Paul Di’Anno shares that “Going on tour is bad for my health”

Author Benedetta Baldin - 21.6.2024

Paul Di’Anno, the former frontman of Iron Maiden, spoke about his treatment progress in a recent interview with Canada’s The Metal Voice. Di’Anno has been performing in a wheelchair due to serious health issues for the majority of the past ten years. His surgery was performed nearly two years ago in Croatia. 

The fault [for the slow progress] is mine, because we keep breaking off, going to tour. And sometimes we’ve got to do that, because the fucking bills are astronomical, for medical care and that. It’s actually cheaper doing it [the treatment] privately over here [in Croatia], because you won’t get nothing done in England. So anyway, so you’ve gotta do what you can, but we’ve taken these couple of months off to get me going, I think for my sanity’s sake as well, because I’ve been suicidal over this over the last few years. It’s just too much. I’m not one of those people who should be sitting around all fucking day.

Would touring be better or worse for his health?
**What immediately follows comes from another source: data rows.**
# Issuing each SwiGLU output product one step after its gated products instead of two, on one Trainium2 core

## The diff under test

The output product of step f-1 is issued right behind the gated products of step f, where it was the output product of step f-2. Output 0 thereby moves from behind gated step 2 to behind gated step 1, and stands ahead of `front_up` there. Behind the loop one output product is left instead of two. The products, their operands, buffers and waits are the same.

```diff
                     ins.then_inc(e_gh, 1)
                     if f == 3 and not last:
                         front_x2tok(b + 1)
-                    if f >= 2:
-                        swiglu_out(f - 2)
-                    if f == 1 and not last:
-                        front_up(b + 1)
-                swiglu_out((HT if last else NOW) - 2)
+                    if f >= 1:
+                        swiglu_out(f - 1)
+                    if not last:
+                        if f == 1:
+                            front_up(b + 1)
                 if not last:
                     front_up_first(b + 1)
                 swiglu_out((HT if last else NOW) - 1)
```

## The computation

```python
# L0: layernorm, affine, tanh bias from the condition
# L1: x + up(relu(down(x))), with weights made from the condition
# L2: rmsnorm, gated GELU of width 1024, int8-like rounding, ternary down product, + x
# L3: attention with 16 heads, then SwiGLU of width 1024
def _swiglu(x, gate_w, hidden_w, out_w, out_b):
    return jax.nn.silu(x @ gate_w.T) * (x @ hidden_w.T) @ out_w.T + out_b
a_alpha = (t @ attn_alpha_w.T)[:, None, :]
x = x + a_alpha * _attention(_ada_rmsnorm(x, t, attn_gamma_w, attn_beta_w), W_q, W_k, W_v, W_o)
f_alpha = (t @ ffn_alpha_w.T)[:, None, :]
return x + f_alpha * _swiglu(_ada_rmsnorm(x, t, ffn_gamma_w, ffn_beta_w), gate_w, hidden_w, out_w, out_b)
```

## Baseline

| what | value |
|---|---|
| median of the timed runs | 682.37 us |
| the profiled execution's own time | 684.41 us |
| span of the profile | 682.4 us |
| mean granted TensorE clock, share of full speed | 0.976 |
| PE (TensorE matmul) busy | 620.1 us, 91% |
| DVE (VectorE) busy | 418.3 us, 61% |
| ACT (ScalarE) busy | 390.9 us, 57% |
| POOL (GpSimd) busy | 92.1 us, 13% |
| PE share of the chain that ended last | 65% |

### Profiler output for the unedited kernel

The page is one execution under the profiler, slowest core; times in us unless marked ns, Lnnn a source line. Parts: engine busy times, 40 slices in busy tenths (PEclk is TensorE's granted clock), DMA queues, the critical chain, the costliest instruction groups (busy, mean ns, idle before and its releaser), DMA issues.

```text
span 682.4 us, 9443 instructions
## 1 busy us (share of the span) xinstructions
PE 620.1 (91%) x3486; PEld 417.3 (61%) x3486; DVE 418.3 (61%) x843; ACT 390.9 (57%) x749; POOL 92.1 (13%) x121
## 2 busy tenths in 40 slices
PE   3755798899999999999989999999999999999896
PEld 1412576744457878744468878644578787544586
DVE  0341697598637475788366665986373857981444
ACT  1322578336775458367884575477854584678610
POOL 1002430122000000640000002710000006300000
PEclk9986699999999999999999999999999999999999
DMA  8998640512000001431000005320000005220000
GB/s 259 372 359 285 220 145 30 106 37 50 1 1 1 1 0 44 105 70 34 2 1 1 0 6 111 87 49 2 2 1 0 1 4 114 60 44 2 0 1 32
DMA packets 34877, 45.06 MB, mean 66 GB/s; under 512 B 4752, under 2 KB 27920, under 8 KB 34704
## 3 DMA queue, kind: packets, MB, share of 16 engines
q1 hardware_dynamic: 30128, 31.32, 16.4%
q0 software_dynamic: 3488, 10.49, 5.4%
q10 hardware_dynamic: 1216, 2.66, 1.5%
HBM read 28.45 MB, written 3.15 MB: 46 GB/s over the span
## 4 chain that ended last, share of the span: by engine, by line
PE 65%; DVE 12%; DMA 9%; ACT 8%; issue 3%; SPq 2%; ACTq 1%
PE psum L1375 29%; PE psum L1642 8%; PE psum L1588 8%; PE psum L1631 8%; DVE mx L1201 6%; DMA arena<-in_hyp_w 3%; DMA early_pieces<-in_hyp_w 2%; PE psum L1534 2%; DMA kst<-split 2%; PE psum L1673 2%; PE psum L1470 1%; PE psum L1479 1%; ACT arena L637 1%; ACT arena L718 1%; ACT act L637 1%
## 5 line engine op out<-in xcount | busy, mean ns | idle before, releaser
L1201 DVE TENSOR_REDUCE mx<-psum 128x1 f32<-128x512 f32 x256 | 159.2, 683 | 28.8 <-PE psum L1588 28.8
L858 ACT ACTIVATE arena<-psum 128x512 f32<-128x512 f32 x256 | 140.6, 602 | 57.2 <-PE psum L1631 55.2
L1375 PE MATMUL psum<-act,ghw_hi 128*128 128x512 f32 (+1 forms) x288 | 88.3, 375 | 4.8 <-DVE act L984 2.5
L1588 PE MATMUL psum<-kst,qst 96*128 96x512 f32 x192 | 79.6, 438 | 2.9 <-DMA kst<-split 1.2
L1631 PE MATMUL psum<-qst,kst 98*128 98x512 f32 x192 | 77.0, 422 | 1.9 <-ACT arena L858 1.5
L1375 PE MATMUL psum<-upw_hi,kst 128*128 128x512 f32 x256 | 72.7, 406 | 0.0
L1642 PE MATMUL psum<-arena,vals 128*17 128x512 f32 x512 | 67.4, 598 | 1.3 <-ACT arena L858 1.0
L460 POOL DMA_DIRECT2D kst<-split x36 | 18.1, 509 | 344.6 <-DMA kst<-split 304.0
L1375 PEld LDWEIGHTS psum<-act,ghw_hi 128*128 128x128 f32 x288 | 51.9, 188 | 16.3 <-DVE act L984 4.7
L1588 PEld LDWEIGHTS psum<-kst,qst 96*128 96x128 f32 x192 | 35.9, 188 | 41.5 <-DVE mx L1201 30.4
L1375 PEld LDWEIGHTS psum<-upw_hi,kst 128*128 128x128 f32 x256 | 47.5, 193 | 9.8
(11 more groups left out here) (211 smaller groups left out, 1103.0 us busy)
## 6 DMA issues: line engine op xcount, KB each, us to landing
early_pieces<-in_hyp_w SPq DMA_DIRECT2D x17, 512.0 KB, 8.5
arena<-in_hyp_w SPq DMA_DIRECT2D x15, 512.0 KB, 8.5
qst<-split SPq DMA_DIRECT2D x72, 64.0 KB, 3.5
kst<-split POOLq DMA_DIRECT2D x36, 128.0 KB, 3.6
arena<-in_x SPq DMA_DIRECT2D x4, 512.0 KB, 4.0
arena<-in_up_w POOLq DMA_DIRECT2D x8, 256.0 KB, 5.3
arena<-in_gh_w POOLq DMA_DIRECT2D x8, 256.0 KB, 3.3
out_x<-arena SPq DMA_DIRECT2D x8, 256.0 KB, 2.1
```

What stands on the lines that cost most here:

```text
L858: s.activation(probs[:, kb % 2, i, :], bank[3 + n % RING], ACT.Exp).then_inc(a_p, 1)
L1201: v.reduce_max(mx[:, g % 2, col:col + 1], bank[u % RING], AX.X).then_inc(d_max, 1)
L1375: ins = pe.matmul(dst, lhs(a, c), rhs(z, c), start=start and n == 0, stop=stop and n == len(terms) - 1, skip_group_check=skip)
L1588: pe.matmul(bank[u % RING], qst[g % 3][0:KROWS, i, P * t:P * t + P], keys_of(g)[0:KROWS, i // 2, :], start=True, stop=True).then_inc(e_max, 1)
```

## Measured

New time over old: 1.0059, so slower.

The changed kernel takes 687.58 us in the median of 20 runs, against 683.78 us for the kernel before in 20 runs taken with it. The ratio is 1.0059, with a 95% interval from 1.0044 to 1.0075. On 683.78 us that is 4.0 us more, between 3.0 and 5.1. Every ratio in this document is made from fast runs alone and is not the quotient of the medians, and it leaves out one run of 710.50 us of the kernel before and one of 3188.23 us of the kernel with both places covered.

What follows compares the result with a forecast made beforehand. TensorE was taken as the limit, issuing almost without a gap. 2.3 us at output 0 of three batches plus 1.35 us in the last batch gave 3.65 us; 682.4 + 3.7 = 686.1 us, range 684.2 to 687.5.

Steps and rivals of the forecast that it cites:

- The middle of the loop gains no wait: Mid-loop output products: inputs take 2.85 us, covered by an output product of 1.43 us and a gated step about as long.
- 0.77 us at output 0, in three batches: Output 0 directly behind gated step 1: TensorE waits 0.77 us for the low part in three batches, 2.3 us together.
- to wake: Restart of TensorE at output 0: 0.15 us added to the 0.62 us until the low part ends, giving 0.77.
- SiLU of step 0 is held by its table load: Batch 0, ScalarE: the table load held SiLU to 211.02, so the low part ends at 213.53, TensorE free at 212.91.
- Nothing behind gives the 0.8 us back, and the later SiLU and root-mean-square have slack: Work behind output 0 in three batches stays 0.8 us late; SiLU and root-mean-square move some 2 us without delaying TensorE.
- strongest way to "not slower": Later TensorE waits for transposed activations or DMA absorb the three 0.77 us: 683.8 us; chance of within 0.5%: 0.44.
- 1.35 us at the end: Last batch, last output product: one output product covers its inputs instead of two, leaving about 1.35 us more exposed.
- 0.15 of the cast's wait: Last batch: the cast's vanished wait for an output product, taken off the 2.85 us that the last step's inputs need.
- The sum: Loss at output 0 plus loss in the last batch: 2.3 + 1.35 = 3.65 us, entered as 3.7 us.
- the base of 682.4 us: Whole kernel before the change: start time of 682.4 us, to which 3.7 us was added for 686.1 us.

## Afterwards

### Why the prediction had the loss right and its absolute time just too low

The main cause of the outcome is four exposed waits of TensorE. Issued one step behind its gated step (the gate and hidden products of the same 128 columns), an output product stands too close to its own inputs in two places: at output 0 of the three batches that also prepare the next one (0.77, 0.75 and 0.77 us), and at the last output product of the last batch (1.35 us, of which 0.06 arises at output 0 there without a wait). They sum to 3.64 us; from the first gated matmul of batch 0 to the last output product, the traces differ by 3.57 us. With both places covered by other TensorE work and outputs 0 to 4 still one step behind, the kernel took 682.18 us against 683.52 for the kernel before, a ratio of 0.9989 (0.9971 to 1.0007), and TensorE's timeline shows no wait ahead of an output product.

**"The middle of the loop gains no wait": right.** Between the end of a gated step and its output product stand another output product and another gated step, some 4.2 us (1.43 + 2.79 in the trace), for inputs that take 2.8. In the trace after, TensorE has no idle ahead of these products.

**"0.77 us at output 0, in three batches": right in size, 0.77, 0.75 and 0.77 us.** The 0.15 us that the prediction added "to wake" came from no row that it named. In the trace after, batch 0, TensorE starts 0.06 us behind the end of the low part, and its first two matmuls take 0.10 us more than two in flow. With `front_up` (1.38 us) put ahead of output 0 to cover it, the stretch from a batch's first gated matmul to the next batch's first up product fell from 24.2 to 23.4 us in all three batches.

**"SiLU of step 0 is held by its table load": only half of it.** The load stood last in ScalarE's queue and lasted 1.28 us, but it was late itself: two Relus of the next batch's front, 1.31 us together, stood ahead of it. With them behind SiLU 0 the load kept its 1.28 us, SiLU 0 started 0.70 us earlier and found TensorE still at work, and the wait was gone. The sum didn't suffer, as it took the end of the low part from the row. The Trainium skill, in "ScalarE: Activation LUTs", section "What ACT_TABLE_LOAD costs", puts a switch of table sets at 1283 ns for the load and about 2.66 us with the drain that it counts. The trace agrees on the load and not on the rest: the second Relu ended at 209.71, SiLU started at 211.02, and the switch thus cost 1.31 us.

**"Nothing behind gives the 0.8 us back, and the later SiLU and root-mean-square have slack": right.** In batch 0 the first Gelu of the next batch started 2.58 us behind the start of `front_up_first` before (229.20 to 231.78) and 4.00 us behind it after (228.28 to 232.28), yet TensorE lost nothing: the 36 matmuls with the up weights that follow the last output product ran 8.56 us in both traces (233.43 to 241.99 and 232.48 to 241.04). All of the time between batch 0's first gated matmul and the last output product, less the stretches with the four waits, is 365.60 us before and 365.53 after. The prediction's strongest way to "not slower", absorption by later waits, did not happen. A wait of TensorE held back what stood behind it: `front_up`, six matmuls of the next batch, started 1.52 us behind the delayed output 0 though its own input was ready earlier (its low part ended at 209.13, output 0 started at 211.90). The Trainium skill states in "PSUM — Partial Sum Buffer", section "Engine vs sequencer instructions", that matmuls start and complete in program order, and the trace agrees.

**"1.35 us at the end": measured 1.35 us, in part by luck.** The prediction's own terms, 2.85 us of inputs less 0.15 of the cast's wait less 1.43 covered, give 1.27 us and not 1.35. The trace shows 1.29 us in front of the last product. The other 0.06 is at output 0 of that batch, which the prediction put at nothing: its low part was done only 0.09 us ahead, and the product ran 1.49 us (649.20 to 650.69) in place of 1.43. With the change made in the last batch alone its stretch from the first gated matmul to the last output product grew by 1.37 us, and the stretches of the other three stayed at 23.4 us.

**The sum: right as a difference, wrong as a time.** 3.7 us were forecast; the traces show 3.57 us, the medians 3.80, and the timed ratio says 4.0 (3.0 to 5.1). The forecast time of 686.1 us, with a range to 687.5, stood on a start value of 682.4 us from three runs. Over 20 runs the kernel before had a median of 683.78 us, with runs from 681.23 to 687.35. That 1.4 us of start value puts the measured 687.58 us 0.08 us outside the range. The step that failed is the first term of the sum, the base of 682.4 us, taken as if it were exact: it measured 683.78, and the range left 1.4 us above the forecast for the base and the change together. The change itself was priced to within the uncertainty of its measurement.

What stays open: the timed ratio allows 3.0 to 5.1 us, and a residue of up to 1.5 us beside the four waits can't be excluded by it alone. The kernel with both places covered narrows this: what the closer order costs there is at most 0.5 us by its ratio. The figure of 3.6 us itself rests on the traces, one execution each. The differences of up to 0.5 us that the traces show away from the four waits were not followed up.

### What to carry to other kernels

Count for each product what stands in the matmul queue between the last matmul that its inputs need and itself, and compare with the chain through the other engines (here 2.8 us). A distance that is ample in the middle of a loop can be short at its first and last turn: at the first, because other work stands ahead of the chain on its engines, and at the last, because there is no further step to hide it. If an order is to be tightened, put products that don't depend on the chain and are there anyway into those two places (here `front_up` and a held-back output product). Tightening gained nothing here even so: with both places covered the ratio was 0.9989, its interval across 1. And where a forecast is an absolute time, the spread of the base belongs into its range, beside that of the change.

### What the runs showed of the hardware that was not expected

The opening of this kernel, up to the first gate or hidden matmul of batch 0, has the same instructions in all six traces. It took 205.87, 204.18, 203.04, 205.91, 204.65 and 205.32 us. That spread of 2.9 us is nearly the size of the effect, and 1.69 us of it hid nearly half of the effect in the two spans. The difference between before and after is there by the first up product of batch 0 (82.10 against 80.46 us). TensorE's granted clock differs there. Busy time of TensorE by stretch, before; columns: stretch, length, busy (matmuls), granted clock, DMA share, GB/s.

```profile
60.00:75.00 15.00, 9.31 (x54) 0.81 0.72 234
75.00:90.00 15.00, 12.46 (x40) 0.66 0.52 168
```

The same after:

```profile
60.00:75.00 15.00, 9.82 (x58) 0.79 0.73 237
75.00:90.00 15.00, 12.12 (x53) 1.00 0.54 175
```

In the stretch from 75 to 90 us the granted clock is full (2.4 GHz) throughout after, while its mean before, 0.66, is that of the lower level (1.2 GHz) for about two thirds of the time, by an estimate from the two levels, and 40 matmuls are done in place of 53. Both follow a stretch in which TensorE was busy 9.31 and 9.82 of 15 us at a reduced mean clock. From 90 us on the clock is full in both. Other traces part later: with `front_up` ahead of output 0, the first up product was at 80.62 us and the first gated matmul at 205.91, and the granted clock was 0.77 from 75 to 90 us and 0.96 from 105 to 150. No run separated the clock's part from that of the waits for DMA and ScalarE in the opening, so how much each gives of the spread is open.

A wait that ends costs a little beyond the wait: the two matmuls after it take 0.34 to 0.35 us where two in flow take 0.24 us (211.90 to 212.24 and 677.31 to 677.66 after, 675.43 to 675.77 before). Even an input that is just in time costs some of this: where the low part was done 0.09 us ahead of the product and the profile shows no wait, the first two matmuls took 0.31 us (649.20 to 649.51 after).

It’s bad for my health. It’s not good for me, because I’m not getting the physio done or the lymphatic drainage I need. Or you can sometimes, but not all the time. It’s very difficult. And, obviously, transferring from A to B, to airplanes and onto buses and that. But playing live does you a lot of good [mentally].

His current situation is unfortunately not ideal.

Yeah, I spend a lot of time in isolation, especially where I live, ’cause I live out in the countryside and I don’t get many people come to visit. And I’ve been really ill the last couple of months with infection after infection after infection, ’cause I caught pneumonia last year in Mexico. I was over there doing physio after I finished a tour.

Di’Anno continued by stating that his fight with sepsis in 2015 had left him with permanent changes to his immune system, which set off a vicious cycle in which his compromised defences failed to repel fresh attacks and increase his susceptibility to repeated illnesses. 

Somebody sneezes on me, I’ll probably go down with [a severe illness]. But that’s what you get from a sepsis. It just weakens your system.